GOAL OF THE EXERCISE: Print the records below once again, exactly as they were given.

Collection entries:

□ □ □ □ □ □ □

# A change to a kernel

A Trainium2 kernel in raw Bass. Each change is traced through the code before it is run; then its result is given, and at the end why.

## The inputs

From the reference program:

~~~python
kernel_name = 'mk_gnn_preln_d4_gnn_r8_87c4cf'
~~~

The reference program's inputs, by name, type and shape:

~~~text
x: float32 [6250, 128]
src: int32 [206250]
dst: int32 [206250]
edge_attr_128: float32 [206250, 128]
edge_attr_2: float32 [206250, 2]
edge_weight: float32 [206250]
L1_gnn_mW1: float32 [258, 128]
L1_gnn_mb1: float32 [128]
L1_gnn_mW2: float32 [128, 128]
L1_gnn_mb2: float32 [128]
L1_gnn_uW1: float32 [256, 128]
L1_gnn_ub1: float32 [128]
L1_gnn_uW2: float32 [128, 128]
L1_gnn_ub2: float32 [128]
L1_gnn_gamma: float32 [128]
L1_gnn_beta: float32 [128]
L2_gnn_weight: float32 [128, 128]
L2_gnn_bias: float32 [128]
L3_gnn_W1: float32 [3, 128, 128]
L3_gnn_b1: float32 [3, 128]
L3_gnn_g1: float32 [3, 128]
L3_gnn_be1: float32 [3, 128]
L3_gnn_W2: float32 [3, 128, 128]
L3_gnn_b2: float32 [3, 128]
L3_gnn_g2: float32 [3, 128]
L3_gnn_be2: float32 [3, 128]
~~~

□ □ □ □ □ □ □

RESULT OF THE TASK:
# A change to a kernel

A Trainium2 kernel in raw Bass. Each change is traced through the code before it is run; then its result is given, and at the end why.

## The inputs

From the reference program:

~~~python
kernel_name = 'mk_gnn_preln_d4_gnn_r8_87c4cf'
~~~

The reference program's inputs, by name, type and shape:

~~~text
x: float32 [6250, 128]
src: int32 [206250]
dst: int32 [206250]
edge_attr_128: float32 [206250, 128]
edge_attr_2: float32 [206250, 2]
edge_weight: float32 [206250]
L1_gnn_mW1: float32 [258, 128]
L1_gnn_mb1: float32 [128]
L1_gnn_mW2: float32 [128, 128]
L1_gnn_mb2: float32 [128]
L1_gnn_uW1: float32 [256, 128]
L1_gnn_ub1: float32 [128]
L1_gnn_uW2: float32 [128, 128]
L1_gnn_ub2: float32 [128]
L1_gnn_gamma: float32 [128]
L1_gnn_beta: float32 [128]
L2_gnn_weight: float32 [128, 128]
L2_gnn_bias: float32 [128]
L3_gnn_W1: float32 [3, 128, 128]
L3_gnn_b1: float32 [3, 128]
L3_gnn_g1: float32 [3, 128]
L3_gnn_be1: float32 [3, 128]
L3_gnn_W2: float32 [3, 128, 128]
L3_gnn_b2: float32 [3, 128]
L3_gnn_g2: float32 [3, 128]
L3_gnn_be2: float32 [3, 128]
~~~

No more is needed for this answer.